Maybe there is a way to tell the GC/runtime to not release the memory so there is no need to re-allocate?
We also thought of an alternative approach by "re-using" the LinkedList<Sample> and ComplexSample[]: Keep a pool of such lists/arrays and instead of releasing them put them back in the pool and "change" these instances instead of creating new ones, but we are not sure this is a good idea as it adds complexity to the whole system...
But we are open to other suggestions!
UPDATE:
I now optimized the code base with the following improvements and did various test runs:
converted Sample to a struct
got rid of the LinkedList<Sample> and replaced them by straigt arrays (I actually had another one somewhere else I also removed)
several minor optimizations I found during analysis and optimization
(optional - see below) converted ComplexSample to a struct
In any case it seems that the problem is gone now on my machine (long term tests and test on low-spec hardware will follow), but I first run a test with both types as struct and got the following memory usage graph:
There it still was going up to ~300 MB on a regular basis (but no overflow errors anymore), but as this still seemed odd to me I did some additional tests:
Side note: Each value of each ComplexSample is altered at least once during the calculations.
1) Add a GC.Collect after a task is processed and the samples are not referenced any more:
Now it was alternating between 140 MB and 150 MB (no noticable perfomance hit).
2) ComplexSample as a class (no GC.Collect):
Using a class it is much more "stable" at ~140-200 MB.
3) ComplexSample as a class and GC.Collect:
Now it is going "up and down" a little in the range of 135-150 MB.
Current solution:
As we are not sure this is a valid case for manually calling GC.Collect we are using "solution 2)" now and I will start running the long-term (= several hours) and low-spec hardware tests...

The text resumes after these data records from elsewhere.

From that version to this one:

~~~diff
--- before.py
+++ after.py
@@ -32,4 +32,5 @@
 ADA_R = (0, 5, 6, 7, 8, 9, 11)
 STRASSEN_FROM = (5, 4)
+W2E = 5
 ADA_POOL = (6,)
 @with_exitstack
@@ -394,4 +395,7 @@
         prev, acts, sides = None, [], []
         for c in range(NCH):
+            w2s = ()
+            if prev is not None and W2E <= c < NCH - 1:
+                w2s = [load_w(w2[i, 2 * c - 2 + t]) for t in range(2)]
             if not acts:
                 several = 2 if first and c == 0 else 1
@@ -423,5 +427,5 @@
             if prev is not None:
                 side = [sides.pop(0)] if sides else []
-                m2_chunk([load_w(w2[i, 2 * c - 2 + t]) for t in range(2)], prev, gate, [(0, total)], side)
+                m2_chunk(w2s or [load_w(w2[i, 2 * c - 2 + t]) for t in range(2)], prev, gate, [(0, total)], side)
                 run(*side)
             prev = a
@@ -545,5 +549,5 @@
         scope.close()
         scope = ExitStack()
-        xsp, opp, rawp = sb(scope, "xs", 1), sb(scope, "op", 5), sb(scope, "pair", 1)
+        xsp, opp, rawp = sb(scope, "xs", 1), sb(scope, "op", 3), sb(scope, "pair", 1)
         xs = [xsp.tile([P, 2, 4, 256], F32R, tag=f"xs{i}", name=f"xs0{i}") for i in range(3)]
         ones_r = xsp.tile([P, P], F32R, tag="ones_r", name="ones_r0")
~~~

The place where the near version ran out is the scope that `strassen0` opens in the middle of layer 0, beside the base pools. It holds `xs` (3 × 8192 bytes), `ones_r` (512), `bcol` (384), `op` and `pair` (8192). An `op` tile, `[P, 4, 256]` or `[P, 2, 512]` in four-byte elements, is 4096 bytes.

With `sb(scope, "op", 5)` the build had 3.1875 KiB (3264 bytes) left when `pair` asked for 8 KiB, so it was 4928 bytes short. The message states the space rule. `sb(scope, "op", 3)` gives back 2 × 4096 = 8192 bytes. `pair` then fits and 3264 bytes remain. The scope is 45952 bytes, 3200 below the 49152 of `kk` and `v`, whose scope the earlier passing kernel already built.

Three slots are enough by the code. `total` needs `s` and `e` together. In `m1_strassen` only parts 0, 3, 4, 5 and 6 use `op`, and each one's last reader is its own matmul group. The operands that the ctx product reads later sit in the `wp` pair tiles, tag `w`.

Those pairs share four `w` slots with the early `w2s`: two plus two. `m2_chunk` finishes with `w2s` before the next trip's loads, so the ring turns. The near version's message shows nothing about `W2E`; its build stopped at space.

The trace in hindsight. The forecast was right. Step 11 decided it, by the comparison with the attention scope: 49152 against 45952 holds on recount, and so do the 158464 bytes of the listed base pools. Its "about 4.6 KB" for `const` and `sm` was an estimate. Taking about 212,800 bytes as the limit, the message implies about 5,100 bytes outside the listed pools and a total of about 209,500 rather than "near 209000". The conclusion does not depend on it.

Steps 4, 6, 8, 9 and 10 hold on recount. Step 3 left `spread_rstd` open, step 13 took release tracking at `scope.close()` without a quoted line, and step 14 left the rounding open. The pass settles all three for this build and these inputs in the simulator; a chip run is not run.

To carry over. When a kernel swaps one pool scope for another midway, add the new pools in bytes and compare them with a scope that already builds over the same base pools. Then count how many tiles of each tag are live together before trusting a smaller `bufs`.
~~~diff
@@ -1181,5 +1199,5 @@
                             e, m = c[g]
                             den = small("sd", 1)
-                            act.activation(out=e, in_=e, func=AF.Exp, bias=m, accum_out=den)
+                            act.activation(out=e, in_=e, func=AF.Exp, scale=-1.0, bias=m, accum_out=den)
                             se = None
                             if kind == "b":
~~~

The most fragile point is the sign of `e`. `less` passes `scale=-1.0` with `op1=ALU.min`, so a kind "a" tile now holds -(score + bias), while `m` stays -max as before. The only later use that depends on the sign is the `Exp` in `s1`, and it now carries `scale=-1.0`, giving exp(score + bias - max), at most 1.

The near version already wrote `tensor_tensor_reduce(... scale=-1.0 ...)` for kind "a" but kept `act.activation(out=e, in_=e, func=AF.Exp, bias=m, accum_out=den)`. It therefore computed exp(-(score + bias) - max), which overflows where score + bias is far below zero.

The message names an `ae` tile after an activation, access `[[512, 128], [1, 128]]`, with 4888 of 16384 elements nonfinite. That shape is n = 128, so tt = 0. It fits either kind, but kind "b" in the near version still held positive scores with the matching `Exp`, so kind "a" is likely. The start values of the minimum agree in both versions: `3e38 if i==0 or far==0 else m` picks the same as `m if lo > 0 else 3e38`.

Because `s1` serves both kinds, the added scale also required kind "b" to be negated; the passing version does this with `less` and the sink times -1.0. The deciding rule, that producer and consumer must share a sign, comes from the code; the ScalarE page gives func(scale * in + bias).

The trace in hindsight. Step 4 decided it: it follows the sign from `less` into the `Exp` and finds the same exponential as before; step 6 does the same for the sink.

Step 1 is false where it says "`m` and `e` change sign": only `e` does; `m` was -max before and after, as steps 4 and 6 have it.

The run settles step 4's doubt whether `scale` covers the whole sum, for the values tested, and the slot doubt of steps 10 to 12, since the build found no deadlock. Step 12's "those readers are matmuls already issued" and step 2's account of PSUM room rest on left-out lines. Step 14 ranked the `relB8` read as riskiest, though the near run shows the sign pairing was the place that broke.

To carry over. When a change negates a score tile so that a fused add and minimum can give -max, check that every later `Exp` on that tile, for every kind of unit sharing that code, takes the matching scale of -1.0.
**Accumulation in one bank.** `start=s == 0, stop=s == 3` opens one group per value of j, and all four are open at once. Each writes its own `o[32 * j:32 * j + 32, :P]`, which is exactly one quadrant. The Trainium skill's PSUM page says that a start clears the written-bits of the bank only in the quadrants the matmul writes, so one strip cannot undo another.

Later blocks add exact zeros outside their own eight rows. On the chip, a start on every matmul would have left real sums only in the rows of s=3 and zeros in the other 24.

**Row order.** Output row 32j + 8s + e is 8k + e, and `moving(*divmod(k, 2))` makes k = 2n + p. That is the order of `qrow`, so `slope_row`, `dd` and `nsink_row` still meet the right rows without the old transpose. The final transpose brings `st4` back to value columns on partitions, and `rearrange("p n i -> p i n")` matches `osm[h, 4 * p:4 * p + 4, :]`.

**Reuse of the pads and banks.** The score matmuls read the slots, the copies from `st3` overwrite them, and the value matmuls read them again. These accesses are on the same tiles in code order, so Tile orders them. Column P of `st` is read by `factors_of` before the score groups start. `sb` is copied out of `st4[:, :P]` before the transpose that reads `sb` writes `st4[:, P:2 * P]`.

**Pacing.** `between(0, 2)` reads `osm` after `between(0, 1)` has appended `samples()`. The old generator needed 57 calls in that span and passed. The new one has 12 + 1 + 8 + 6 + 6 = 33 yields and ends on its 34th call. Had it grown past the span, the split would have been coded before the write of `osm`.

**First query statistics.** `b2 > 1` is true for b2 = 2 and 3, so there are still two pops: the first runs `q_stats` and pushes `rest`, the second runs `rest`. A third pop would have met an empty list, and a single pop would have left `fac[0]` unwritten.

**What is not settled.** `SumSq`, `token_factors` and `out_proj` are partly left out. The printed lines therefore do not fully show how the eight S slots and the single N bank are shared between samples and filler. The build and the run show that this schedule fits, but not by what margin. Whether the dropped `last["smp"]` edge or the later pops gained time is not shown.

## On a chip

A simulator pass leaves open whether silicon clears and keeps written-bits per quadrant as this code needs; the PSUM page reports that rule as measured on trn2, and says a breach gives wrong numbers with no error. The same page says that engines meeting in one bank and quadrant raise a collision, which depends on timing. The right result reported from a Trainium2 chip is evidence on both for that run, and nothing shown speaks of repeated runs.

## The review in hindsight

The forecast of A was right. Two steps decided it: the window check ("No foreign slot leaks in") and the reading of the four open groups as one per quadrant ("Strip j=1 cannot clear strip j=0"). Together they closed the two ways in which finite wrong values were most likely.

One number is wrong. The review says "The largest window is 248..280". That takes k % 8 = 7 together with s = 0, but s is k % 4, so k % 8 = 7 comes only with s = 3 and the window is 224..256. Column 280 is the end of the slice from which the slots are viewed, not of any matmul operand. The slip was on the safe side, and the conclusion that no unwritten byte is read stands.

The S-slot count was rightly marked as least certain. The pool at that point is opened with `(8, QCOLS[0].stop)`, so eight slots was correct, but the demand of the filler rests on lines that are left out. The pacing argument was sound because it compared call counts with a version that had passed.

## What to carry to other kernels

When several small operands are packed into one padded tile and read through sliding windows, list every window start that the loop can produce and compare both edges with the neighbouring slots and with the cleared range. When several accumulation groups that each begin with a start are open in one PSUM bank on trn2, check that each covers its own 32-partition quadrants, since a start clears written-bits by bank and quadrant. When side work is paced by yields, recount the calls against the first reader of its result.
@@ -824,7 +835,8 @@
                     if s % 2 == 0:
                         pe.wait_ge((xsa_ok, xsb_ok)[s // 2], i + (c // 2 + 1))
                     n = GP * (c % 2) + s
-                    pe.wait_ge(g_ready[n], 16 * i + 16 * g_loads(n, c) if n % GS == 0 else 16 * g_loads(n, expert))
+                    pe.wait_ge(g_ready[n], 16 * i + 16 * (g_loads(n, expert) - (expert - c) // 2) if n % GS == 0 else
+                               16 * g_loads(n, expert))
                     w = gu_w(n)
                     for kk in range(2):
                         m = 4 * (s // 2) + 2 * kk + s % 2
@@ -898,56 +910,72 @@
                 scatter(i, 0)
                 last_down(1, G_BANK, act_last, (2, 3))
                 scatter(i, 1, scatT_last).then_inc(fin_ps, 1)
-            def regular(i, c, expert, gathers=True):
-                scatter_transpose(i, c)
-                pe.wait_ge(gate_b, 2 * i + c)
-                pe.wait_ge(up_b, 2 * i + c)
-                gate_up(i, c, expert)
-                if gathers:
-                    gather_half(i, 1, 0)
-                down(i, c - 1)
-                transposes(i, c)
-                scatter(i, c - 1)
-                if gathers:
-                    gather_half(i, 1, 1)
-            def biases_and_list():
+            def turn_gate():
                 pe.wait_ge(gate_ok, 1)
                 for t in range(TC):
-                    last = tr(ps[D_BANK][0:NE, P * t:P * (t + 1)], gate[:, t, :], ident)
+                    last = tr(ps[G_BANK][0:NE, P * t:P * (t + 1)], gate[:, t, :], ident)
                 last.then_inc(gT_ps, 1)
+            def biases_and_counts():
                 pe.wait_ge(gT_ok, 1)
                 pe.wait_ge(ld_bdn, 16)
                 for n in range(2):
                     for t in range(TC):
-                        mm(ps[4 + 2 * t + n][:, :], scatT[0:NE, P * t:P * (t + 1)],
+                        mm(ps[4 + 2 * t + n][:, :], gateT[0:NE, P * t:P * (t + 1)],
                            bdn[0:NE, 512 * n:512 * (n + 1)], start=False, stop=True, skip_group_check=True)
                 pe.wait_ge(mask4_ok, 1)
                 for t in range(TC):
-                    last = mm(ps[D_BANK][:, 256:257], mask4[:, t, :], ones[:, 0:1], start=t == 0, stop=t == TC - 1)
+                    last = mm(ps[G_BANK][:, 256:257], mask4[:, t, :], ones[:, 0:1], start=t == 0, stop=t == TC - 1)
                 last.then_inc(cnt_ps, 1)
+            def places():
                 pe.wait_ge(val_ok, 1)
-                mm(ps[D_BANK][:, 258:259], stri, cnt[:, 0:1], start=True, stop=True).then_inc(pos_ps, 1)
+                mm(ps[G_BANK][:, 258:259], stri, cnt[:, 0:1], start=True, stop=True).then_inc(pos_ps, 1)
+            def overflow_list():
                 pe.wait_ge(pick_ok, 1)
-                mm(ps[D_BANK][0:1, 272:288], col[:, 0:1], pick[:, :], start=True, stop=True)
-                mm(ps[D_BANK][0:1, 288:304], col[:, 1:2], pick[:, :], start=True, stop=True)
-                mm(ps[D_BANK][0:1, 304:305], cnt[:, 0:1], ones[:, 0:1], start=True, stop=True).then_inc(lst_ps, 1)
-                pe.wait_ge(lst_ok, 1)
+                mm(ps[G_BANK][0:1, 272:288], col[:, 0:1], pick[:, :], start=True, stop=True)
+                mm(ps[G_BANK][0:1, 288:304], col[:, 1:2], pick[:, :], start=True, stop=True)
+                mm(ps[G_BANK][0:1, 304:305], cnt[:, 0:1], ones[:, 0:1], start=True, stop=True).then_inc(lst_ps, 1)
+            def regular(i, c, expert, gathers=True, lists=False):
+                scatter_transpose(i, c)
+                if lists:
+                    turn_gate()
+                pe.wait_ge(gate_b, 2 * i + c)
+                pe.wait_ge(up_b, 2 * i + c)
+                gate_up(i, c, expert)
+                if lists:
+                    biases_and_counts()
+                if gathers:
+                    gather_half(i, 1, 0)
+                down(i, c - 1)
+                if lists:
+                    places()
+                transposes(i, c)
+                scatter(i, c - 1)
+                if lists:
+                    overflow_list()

Can this behaviour be improved (easily)?
Yes (depends on how much you need to improve it).
The first thing I would do is to change Sample and ComplexSample to be value-types. This will reduce the complexity of the graph dealt with by GC as while the arrays and linked lists are still collected, they contain those values directly rather than references to them, and that simplifies the rest of GC.
Then I'd measure performance at this point. The impact of working with relatively large structs is mixed. The guideline that value types should be less than 16 bytes comes from it being around that point where the performance benefits of using a reference type tend to overwhelm the performance benefits of using a value type, but that guideline is only a guideline because "tend to overwhelm" is not the same as "will overwhelm in your application".
After that if it had either not improved things, or not improved things enough, I would consider using a pool of objects; whether for those smaller objects, only the larger objects, or both. This will most certainly increase the complexity of your application, but if it's time-critical, then it might well help. (See How do these people avoid creating any garbage? for example which discusses avoiding normal GC in a time-critical case).
If you know you'll need a fixed maximum of a given type this isn't too hard; create and fill an array of them and dole them out from that array before returning them as they are no longer used. It's still hard enough in that you no longer have GC being automatic and have to manually "delete" the objects by putting them back in the pool.
If you don't have such knowledge, it gets harder but is still possible.
If it is really vital that you avoid GC, be careful of hidden objects. Adding to most collection types can for example result in them moving up to a larger internal store, and leaving the earlier store to be collected. Maybe this is fine in that you've still reduced GC use enough that it is no longer causing the problem you have, but maybe not.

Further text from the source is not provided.